§ Given records:

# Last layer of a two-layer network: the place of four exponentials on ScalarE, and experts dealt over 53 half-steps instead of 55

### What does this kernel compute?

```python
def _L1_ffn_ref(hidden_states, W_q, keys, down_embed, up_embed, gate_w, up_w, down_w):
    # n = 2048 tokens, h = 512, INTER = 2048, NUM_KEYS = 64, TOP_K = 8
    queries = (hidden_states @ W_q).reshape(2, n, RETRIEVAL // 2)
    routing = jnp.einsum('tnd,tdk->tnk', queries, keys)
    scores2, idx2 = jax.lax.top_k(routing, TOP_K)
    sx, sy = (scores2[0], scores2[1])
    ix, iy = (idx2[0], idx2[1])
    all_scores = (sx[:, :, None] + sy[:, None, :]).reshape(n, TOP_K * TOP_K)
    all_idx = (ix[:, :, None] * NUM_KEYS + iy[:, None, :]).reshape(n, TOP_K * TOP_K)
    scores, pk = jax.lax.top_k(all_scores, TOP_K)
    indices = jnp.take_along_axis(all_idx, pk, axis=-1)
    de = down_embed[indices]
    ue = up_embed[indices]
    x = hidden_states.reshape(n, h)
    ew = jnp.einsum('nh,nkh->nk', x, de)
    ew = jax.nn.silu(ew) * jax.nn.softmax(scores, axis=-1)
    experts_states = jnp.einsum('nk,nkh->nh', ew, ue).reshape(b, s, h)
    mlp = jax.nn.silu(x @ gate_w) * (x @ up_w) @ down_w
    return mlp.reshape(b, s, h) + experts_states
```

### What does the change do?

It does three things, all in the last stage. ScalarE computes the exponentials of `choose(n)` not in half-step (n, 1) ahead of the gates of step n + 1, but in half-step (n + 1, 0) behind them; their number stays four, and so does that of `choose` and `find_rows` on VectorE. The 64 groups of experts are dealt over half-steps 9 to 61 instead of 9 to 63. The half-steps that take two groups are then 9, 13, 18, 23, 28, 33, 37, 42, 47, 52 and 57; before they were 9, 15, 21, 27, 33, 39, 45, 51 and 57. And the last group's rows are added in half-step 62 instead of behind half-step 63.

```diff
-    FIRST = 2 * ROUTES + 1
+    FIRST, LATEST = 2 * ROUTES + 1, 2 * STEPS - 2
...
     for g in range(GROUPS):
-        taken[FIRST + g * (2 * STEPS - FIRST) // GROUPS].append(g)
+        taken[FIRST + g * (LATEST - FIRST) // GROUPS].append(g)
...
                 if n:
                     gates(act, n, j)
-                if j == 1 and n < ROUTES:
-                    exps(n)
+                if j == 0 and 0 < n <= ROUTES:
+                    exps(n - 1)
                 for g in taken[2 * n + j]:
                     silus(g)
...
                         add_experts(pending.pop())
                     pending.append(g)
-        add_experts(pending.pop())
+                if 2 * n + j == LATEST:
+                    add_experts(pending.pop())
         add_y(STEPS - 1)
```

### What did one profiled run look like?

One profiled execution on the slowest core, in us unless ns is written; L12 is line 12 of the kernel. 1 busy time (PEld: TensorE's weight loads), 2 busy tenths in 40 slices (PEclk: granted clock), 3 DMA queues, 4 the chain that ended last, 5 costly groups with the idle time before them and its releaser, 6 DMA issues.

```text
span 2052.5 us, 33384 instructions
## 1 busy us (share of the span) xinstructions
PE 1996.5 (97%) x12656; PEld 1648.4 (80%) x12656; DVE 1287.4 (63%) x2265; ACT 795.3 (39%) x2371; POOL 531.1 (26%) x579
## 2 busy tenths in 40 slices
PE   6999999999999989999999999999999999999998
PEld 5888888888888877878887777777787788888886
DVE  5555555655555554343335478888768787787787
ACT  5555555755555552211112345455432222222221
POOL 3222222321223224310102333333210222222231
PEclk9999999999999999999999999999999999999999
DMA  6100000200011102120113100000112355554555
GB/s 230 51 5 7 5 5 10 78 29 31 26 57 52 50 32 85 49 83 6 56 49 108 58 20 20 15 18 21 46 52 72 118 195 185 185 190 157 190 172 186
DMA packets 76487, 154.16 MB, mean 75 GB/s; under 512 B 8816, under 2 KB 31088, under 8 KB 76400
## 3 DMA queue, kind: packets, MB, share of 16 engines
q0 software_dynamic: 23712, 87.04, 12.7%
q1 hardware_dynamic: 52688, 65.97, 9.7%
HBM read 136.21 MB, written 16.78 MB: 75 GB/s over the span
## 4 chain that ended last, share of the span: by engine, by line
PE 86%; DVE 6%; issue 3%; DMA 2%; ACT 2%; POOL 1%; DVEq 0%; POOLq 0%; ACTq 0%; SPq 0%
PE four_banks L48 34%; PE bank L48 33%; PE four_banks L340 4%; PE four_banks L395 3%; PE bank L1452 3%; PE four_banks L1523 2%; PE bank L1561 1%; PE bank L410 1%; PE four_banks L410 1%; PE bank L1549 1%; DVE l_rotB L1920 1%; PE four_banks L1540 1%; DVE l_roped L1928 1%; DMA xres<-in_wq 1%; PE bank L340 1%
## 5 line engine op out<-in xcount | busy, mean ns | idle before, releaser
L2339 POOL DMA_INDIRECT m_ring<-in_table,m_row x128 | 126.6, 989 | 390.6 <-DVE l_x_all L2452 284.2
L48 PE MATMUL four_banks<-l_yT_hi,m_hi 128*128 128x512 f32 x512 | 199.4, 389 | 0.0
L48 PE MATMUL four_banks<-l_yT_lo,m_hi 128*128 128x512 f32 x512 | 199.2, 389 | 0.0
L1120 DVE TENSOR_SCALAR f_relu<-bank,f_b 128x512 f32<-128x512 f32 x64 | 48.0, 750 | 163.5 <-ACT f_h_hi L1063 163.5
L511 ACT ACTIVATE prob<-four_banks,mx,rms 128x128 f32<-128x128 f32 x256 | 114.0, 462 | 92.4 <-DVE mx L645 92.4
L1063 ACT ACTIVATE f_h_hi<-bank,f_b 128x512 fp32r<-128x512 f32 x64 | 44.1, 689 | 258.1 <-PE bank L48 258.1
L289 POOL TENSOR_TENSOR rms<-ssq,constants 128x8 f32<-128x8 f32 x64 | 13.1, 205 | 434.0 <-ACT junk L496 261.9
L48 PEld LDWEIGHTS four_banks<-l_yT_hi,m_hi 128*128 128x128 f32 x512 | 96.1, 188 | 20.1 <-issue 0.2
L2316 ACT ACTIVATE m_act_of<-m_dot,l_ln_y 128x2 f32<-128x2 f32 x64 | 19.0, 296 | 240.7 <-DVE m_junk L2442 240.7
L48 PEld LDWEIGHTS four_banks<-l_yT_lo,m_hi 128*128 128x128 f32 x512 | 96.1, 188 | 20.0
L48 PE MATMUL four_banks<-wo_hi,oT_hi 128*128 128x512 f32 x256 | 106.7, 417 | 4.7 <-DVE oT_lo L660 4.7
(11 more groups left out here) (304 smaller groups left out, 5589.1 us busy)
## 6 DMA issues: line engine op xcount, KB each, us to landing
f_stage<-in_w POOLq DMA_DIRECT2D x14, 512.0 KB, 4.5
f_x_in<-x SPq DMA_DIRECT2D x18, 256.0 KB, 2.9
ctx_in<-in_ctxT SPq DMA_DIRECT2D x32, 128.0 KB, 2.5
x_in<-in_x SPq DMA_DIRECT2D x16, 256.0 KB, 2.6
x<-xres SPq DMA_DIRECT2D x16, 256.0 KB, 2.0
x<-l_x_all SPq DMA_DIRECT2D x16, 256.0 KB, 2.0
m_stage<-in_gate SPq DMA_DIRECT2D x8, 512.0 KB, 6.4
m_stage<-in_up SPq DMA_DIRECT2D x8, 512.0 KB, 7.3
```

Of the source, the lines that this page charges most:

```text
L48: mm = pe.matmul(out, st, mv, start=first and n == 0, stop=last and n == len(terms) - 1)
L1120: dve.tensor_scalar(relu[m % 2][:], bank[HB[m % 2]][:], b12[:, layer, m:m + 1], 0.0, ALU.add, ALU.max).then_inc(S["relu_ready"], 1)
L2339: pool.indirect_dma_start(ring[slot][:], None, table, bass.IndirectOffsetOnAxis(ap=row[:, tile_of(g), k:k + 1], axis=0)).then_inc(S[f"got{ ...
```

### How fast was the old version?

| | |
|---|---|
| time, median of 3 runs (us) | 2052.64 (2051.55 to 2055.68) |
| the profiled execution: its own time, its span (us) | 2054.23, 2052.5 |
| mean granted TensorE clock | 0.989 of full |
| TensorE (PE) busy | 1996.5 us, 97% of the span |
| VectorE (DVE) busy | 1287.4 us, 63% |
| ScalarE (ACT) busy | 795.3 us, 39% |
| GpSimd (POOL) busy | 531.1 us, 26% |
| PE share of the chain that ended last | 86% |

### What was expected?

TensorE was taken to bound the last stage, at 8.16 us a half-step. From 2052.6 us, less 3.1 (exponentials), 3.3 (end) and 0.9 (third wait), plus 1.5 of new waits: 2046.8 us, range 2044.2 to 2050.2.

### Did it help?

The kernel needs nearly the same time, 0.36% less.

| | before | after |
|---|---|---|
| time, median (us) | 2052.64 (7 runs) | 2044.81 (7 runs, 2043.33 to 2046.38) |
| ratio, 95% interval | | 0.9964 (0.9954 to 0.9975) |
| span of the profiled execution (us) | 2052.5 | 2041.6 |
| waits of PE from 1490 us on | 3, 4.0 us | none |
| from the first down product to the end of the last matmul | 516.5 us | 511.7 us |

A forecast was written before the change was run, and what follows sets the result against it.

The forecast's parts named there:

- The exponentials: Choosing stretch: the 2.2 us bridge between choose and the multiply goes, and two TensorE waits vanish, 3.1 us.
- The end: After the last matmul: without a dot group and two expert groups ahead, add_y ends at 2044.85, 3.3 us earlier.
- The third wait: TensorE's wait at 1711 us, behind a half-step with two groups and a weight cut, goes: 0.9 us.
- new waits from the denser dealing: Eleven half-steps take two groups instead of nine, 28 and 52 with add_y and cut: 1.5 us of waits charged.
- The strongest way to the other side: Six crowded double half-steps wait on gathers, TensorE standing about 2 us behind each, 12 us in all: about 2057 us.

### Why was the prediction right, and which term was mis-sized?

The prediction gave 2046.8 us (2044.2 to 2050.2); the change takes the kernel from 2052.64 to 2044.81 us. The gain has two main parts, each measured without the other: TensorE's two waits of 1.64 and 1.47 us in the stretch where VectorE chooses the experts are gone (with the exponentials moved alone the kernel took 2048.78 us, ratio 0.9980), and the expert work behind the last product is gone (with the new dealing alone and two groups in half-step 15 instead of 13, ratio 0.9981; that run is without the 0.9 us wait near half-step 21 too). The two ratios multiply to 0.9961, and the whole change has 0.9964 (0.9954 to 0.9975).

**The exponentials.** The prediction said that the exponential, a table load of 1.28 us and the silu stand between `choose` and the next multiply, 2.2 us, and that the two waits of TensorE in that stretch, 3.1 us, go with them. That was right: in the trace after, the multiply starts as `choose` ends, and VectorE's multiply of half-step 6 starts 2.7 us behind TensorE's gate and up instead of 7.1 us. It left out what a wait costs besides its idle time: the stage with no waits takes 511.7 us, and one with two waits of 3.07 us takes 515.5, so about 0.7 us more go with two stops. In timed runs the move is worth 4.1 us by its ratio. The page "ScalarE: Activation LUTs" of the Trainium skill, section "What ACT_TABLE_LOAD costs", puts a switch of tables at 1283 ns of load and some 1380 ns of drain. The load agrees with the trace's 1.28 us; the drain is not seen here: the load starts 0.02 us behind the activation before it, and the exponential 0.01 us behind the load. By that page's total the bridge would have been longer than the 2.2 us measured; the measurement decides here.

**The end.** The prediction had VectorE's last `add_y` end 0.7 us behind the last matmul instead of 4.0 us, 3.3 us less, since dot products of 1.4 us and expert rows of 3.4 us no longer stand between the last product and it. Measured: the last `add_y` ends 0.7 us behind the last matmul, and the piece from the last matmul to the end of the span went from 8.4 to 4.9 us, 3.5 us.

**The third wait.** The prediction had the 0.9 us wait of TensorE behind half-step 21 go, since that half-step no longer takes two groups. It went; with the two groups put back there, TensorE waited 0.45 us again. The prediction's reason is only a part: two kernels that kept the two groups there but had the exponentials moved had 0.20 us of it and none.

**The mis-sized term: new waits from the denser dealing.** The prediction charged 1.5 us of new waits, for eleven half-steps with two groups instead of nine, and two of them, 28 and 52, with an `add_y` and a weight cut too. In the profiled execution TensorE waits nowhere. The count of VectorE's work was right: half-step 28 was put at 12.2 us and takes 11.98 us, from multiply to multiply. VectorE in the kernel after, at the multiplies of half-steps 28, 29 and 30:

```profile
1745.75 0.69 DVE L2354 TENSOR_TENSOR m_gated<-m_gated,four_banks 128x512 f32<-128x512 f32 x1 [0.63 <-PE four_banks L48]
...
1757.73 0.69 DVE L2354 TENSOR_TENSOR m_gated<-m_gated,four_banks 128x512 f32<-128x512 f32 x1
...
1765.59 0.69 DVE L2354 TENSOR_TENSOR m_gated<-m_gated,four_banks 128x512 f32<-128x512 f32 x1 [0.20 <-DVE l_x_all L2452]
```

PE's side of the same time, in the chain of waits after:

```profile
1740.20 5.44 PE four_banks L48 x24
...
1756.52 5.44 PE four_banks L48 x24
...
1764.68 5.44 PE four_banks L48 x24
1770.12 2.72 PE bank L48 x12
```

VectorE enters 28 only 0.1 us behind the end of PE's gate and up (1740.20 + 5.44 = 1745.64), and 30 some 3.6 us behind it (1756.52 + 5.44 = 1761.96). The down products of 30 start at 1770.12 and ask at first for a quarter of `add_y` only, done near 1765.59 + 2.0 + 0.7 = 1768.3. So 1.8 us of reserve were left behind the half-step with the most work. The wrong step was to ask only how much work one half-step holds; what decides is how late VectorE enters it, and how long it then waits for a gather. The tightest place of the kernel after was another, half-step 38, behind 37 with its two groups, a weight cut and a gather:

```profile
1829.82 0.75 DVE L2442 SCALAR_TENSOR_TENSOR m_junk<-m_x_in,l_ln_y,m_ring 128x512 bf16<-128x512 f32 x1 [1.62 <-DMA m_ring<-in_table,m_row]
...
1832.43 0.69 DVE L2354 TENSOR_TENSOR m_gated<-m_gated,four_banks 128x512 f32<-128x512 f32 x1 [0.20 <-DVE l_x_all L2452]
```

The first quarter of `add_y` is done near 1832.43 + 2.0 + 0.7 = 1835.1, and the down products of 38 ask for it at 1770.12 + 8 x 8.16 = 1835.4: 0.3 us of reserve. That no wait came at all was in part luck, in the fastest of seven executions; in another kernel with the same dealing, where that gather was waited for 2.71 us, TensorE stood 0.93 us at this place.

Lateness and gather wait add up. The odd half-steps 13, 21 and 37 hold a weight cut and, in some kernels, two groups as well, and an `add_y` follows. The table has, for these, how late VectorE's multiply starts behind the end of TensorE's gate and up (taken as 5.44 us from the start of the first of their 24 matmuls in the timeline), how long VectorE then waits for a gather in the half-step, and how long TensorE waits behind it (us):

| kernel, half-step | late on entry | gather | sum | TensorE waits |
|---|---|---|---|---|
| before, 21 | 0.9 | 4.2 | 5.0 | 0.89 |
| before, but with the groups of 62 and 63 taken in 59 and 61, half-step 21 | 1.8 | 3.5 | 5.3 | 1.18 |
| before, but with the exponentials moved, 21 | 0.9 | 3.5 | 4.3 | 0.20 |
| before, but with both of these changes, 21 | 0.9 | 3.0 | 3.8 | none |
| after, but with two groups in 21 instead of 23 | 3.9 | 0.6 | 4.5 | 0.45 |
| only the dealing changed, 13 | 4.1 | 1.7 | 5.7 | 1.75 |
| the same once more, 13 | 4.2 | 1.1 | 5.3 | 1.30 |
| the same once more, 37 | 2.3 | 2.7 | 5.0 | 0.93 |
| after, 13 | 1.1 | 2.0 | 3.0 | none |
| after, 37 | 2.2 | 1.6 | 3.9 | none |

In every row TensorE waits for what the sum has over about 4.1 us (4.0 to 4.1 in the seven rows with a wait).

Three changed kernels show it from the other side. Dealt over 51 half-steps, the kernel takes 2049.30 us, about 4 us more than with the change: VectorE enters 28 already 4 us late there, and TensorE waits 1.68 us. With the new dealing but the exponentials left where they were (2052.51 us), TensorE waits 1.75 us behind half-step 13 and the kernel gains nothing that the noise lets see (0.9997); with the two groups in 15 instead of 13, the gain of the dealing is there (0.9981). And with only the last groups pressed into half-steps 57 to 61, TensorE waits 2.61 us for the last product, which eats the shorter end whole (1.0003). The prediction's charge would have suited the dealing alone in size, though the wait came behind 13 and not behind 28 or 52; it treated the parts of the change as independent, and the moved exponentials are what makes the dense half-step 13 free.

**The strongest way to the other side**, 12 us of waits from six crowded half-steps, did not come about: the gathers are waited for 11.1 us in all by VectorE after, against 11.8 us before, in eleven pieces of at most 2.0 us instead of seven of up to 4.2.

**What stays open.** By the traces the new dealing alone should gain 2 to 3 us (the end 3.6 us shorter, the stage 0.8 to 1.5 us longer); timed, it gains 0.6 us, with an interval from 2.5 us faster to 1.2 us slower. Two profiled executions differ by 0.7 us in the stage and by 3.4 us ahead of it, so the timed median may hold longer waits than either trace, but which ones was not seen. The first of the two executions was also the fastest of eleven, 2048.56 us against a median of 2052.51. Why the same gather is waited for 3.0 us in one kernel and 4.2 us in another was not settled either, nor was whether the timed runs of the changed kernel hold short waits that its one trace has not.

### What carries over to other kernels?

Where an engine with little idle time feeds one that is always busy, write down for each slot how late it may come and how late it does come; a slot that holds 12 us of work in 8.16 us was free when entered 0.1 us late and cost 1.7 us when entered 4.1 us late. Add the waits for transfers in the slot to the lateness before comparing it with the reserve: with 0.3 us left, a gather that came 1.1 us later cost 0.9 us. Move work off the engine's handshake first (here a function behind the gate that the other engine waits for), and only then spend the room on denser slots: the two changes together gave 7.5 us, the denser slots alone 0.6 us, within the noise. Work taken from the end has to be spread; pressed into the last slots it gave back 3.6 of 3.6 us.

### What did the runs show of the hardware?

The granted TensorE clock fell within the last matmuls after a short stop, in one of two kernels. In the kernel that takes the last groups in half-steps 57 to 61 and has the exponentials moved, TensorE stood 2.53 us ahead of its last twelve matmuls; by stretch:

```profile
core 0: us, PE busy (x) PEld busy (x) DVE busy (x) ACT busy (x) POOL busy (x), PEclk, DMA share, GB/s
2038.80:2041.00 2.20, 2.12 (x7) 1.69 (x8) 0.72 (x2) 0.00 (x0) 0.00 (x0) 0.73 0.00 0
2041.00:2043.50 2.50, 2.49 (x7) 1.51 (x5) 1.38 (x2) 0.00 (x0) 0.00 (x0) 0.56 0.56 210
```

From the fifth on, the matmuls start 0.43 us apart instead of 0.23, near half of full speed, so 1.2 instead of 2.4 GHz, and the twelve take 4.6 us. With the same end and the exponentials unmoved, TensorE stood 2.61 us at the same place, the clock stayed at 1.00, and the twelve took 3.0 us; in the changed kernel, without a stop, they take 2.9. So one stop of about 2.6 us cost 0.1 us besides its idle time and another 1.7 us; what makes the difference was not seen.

§ Work item:
What is needed is a verbatim copy of every line in the records above from the one containing "5.7 | 1.75 |" down to the one containing "In every row", both included, and nothing more.

§ Solution to the exercise:
| only the dealing changed, 13 | 4.1 | 1.7 | 5.7 | 1.75 |
| the same once more, 13 | 4.2 | 1.1 | 5.3 | 1.30 |
| the same once more, 37 | 2.3 | 2.7 | 5.0 | 0.93 |
| after, 13 | 1.1 | 2.0 | 3.0 | none |
| after, 37 | 2.2 | 1.6 | 3.9 | none |

In every row TensorE waits for what the sum has over about 4.1 us (4.0 to 4.1 in the seven rows with a wait).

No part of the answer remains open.